Your assignment
Could you print, exactly as they stand, the lines from the one holding "3 at index 3." to the end of the data below, and nothing more?

Provided records
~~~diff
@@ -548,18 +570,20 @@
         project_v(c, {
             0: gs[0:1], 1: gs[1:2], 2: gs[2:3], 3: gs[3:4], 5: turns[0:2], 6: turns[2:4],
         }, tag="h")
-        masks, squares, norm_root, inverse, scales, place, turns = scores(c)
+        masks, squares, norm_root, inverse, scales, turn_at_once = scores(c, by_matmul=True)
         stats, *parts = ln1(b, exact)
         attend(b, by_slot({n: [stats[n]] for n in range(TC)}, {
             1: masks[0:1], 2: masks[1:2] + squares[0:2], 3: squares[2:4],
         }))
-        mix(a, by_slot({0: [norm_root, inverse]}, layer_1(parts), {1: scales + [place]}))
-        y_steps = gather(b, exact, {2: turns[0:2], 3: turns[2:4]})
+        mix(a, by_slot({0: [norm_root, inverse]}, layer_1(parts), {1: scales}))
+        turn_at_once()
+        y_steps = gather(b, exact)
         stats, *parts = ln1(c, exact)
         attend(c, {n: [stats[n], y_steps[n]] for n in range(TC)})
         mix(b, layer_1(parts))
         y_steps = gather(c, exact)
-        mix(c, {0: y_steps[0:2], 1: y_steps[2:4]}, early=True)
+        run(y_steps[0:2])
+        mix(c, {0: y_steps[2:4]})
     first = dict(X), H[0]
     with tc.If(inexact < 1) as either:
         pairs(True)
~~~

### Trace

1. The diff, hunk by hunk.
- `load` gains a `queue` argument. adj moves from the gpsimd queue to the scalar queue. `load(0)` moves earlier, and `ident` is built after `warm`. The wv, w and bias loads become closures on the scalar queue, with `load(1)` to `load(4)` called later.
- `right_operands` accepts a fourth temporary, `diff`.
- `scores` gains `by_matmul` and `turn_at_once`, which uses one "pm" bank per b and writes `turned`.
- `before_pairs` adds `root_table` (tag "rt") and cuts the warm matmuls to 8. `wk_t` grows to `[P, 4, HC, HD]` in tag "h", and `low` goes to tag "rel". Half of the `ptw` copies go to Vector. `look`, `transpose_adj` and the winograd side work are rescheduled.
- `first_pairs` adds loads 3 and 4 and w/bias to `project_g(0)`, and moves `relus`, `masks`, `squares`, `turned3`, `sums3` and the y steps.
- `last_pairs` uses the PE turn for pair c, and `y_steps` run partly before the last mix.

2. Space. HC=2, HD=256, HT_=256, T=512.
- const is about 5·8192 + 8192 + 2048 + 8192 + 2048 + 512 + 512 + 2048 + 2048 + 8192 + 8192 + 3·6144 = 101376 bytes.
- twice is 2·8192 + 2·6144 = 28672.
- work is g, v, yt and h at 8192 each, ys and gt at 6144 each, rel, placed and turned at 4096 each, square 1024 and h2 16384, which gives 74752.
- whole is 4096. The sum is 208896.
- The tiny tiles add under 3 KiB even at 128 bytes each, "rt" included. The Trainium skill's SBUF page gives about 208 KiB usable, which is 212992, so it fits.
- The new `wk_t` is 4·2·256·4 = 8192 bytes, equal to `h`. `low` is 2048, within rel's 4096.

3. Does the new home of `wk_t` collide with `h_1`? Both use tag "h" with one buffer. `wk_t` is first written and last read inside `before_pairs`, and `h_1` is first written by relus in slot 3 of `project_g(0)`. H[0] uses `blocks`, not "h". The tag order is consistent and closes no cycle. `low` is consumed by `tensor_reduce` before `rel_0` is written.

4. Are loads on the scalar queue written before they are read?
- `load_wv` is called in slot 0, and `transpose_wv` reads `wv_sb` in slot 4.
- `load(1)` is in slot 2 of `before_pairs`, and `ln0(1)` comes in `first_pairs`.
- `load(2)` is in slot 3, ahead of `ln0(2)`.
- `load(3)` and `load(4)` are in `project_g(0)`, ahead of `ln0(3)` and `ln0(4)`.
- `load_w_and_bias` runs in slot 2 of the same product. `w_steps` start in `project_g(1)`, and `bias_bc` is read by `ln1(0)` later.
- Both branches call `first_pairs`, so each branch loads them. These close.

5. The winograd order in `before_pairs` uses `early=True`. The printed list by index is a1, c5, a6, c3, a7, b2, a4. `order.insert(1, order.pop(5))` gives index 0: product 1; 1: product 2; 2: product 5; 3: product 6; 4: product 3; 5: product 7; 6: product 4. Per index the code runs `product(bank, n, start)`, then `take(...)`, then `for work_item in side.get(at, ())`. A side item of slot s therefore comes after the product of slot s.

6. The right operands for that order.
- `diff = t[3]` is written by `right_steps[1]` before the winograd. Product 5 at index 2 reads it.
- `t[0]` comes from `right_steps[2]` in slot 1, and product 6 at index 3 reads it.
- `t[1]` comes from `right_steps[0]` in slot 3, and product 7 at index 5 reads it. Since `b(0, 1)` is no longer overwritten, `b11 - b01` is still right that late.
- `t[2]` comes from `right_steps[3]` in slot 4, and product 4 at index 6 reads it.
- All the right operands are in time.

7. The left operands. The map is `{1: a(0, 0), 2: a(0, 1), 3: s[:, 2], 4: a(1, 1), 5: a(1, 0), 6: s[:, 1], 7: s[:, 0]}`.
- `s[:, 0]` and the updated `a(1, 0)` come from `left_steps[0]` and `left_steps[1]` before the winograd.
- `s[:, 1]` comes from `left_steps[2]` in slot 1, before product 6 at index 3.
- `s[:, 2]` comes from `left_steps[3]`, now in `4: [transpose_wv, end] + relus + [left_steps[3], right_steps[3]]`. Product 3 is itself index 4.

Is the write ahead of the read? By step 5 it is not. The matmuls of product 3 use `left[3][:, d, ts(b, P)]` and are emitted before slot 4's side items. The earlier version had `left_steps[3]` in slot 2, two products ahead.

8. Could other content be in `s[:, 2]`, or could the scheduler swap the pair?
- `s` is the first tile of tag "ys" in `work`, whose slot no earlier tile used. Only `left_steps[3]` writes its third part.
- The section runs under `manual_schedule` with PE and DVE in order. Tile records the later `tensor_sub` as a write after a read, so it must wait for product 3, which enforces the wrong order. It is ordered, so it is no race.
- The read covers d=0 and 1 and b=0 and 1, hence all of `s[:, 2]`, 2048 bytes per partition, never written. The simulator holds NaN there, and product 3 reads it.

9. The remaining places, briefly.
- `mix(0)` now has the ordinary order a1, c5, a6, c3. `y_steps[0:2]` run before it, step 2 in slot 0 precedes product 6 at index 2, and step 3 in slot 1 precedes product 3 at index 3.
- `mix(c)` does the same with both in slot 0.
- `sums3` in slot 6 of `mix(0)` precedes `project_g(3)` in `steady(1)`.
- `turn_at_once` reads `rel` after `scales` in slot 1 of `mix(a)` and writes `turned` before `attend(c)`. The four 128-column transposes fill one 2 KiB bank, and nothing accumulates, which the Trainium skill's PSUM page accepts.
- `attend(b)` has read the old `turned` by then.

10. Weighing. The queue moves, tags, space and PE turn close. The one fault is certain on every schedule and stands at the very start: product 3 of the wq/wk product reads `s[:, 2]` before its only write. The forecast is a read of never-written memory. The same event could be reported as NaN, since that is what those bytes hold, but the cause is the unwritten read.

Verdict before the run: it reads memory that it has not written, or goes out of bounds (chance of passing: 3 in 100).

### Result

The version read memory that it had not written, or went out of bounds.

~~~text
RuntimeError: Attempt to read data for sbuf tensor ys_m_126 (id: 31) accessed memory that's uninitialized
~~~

Task result
- `mix(0)` now has the ordinary order a1, c5, a6, c3. `y_steps[0:2]` run before it, step 2 in slot 0 precedes product 6 at index 2, and step 3 in slot 1 precedes product 3 at index 3.
- `mix(c)` does the same with both in slot 0.
- `sums3` in slot 6 of `mix(0)` precedes `project_g(3)` in `steady(1)`.
- `turn_at_once` reads `rel` after `scales` in slot 1 of `mix(a)` and writes `turned` before `attend(c)`. The four 128-column transposes fill one 2 KiB bank, and nothing accumulates, which the Trainium skill's PSUM page accepts.
- `attend(b)` has read the old `turned` by then.

10. Weighing. The queue moves, tags, space and PE turn close. The one fault is certain on every schedule and stands at the very start: product 3 of the wq/wk product reads `s[:, 2]` before its only write. The forecast is a read of never-written memory. The same event could be reported as NaN, since that is what those bytes hold, but the cause is the unwritten read.

Verdict before the run: it reads memory that it has not written, or goes out of bounds (chance of passing: 3 in 100).

### Result

The version read memory that it had not written, or went out of bounds.

~~~text
RuntimeError: Attempt to read data for sbuf tensor ys_m_126 (id: 31) accessed memory that's uninitialized
~~~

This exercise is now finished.